● **AIM OF THE EXERCISE**
Print this span of the material below exactly: the line with "- The steps without a piece: Attention", the line with "- The switches: 45", and every line between them, but nothing else.

● **INFORMATION SHOWN**

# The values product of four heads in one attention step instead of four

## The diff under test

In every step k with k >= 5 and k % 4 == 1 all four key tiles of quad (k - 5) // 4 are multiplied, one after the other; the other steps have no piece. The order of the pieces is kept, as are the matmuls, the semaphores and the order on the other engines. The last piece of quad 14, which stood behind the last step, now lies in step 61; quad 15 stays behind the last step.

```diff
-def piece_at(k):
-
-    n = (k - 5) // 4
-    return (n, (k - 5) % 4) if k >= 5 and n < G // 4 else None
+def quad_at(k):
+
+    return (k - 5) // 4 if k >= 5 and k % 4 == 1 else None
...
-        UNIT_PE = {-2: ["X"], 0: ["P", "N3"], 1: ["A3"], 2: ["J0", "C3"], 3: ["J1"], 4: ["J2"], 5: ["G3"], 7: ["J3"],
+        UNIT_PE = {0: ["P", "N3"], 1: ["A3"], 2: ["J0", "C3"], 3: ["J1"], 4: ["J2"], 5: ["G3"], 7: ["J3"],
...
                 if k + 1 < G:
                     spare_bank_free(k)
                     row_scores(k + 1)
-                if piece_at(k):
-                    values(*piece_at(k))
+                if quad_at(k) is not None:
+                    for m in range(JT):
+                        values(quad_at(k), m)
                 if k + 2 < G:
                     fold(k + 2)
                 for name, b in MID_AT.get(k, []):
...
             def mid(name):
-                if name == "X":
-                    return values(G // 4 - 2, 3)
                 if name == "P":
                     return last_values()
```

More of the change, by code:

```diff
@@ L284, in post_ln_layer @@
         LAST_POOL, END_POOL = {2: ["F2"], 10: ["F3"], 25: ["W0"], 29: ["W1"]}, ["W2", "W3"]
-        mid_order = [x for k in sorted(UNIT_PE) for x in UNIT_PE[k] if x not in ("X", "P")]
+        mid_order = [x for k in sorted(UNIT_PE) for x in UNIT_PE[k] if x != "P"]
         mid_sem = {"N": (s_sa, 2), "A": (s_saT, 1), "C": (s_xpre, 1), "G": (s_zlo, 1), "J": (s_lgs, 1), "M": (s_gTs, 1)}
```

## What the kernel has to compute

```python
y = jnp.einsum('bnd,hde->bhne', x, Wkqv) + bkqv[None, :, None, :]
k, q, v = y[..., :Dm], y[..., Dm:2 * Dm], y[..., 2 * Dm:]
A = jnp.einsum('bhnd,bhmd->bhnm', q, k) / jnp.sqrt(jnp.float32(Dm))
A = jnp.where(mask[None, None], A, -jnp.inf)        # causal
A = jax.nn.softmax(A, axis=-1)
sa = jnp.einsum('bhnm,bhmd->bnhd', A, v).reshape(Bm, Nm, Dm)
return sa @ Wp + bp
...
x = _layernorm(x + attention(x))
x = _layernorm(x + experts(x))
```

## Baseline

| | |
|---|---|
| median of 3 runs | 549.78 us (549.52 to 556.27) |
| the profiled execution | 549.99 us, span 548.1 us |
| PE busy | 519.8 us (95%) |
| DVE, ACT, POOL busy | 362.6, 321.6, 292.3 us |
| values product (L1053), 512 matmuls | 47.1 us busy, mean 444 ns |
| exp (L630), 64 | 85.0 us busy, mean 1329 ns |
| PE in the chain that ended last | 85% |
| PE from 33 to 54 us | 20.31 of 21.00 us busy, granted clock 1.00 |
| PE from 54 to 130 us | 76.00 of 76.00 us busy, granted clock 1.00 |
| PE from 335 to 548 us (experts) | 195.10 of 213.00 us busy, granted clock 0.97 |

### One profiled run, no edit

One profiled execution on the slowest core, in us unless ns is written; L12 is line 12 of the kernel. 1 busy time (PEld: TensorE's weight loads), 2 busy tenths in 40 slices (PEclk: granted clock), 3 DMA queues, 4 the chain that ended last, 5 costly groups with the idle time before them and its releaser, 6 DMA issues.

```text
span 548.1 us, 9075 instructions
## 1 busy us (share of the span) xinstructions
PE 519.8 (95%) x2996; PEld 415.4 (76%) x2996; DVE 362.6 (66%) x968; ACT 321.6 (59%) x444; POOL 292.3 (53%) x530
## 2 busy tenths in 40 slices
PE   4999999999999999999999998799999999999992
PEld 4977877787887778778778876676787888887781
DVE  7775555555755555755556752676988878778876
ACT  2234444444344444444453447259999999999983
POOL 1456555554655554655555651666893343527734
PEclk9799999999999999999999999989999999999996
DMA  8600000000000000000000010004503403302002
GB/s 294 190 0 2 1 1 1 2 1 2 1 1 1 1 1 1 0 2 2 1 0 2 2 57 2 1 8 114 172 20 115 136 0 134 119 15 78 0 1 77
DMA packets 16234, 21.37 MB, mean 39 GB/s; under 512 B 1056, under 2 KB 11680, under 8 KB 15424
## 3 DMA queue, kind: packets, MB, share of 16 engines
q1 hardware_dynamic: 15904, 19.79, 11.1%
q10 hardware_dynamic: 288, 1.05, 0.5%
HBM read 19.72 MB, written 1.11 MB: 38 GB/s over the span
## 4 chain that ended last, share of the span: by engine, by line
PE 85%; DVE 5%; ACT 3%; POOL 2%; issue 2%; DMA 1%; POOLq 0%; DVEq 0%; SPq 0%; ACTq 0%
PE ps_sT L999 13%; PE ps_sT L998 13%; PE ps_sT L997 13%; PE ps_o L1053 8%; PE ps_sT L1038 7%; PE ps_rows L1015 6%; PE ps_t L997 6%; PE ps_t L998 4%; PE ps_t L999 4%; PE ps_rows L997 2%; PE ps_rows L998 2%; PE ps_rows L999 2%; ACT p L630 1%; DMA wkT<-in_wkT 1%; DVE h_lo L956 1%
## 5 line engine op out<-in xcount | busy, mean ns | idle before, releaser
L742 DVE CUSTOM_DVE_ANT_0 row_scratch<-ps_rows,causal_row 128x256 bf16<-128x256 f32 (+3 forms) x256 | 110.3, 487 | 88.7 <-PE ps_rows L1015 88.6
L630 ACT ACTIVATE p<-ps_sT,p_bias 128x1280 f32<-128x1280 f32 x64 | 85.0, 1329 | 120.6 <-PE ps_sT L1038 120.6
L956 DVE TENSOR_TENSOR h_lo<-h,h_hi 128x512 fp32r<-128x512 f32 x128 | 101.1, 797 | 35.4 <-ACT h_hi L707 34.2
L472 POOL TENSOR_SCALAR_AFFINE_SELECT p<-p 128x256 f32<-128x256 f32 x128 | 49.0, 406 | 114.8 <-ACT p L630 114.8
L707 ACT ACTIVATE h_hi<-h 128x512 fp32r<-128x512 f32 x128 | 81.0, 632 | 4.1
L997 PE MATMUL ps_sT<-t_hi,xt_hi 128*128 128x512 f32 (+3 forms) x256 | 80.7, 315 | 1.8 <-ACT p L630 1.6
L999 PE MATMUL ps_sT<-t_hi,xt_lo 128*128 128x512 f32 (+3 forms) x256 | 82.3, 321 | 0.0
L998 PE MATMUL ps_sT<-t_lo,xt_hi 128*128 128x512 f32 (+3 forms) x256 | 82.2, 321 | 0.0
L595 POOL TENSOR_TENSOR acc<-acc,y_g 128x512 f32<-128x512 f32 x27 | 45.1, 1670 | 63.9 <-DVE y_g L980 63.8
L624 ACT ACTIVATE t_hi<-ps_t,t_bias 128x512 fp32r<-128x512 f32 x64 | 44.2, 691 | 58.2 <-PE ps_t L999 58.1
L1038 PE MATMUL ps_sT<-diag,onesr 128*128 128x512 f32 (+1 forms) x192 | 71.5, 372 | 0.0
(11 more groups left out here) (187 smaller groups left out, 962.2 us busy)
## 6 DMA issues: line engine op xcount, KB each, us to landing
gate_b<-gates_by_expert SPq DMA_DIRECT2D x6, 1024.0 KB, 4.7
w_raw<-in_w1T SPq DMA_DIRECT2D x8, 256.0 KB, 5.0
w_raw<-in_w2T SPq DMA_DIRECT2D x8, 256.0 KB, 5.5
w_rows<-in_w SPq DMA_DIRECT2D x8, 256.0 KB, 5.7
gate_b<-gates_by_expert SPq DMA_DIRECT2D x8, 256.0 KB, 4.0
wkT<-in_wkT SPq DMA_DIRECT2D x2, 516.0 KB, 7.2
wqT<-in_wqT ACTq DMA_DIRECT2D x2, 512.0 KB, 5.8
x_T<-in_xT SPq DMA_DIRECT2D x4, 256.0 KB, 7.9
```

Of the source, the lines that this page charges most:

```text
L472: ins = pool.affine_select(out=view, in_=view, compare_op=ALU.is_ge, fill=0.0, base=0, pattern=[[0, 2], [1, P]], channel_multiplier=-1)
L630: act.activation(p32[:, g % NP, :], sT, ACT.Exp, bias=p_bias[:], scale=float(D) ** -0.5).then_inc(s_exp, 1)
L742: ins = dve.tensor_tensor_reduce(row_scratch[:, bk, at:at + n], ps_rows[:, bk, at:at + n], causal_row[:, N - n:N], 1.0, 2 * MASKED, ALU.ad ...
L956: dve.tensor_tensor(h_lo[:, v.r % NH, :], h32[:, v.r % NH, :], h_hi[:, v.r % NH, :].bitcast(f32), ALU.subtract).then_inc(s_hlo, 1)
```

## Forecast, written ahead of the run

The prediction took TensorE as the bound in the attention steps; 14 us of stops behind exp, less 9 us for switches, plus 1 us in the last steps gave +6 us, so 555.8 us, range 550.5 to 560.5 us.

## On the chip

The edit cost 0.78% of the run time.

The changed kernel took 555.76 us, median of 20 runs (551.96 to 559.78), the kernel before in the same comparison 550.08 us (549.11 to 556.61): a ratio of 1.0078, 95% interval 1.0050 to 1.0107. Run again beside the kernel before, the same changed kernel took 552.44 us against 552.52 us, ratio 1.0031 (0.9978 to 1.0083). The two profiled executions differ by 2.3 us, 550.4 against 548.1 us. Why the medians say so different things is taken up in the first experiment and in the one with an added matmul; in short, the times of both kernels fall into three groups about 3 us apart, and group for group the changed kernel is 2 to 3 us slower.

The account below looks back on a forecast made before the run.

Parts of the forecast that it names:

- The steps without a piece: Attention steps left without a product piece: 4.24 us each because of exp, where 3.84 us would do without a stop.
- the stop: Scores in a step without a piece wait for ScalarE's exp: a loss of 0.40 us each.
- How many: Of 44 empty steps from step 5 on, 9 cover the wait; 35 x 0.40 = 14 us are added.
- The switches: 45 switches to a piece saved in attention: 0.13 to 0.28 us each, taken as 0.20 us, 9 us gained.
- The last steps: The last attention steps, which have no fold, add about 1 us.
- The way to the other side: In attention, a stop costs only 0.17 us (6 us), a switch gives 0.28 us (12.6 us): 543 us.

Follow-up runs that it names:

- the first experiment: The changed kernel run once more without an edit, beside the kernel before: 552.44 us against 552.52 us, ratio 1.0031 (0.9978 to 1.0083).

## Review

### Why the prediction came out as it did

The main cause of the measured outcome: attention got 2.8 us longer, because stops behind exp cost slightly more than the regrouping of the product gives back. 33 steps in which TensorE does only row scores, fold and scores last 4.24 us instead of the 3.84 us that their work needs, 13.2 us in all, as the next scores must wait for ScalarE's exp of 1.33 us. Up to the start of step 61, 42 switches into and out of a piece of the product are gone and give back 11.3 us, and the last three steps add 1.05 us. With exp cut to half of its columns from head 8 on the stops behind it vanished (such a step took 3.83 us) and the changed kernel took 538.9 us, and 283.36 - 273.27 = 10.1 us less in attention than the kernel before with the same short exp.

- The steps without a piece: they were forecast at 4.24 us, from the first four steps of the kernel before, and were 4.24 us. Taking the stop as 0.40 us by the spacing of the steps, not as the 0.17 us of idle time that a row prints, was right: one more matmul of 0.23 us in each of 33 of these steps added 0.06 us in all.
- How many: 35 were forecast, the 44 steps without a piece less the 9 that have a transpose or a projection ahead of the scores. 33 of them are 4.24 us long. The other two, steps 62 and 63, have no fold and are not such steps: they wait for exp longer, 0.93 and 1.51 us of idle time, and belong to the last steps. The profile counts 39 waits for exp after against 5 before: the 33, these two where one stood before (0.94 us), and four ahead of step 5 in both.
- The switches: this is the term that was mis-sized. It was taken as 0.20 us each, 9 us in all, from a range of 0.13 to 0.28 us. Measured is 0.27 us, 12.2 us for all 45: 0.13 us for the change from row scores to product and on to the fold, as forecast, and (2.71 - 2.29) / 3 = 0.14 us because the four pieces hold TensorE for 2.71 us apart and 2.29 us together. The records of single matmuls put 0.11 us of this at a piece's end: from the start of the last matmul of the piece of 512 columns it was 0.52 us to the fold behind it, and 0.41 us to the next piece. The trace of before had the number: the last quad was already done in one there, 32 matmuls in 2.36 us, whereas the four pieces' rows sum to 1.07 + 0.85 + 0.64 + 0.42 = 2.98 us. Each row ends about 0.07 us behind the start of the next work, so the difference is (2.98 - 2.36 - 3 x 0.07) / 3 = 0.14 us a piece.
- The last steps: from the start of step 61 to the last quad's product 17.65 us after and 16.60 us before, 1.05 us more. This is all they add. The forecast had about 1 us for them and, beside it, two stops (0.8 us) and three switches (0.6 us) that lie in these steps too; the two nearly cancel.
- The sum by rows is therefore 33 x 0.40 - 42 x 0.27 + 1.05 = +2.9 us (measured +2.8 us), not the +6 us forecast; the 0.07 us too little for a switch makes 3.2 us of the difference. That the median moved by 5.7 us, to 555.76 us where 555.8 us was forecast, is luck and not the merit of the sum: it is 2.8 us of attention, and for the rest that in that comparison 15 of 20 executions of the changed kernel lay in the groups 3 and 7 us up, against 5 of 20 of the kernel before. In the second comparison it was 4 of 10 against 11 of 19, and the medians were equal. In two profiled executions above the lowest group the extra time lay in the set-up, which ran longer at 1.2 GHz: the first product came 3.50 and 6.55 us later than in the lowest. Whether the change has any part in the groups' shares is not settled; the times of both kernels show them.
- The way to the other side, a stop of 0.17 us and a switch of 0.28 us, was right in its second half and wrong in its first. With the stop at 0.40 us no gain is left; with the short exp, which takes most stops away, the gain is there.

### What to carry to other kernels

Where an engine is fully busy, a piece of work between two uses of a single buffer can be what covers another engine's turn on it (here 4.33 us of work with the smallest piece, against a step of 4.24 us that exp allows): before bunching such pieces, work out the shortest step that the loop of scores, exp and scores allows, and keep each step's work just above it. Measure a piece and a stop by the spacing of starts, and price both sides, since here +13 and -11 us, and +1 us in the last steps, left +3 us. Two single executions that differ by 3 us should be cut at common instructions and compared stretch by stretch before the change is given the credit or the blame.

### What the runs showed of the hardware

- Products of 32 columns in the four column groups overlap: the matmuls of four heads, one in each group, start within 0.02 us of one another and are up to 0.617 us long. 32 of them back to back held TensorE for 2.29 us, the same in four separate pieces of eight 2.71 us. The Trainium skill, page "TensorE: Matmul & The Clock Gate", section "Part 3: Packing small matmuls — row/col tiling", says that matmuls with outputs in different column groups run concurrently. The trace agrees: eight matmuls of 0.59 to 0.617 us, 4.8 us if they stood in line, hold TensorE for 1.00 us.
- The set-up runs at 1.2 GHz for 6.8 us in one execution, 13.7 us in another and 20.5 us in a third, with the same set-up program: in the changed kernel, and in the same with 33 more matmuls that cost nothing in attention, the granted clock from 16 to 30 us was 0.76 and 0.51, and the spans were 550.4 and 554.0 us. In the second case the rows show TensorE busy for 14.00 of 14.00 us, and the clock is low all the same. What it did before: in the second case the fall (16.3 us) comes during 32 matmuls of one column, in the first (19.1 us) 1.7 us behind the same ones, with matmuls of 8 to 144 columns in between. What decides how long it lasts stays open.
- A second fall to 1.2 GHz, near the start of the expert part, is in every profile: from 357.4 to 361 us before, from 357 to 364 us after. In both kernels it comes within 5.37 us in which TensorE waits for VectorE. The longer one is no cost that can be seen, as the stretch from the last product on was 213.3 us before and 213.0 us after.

● **EXPECTED ANSWER**
- The steps without a piece: Attention steps left without a product piece: 4.24 us each because of exp, where 3.84 us would do without a stop.
- the stop: Scores in a step without a piece wait for ScalarE's exp: a loss of 0.40 us each.
- How many: Of 44 empty steps from step 5 on, 9 cover the wait; 35 x 0.40 = 14 us are added.
- The switches: 45 switches to a piece saved in attention: 0.13 to 0.28 us each, taken as 0.20 us, 9 us gained.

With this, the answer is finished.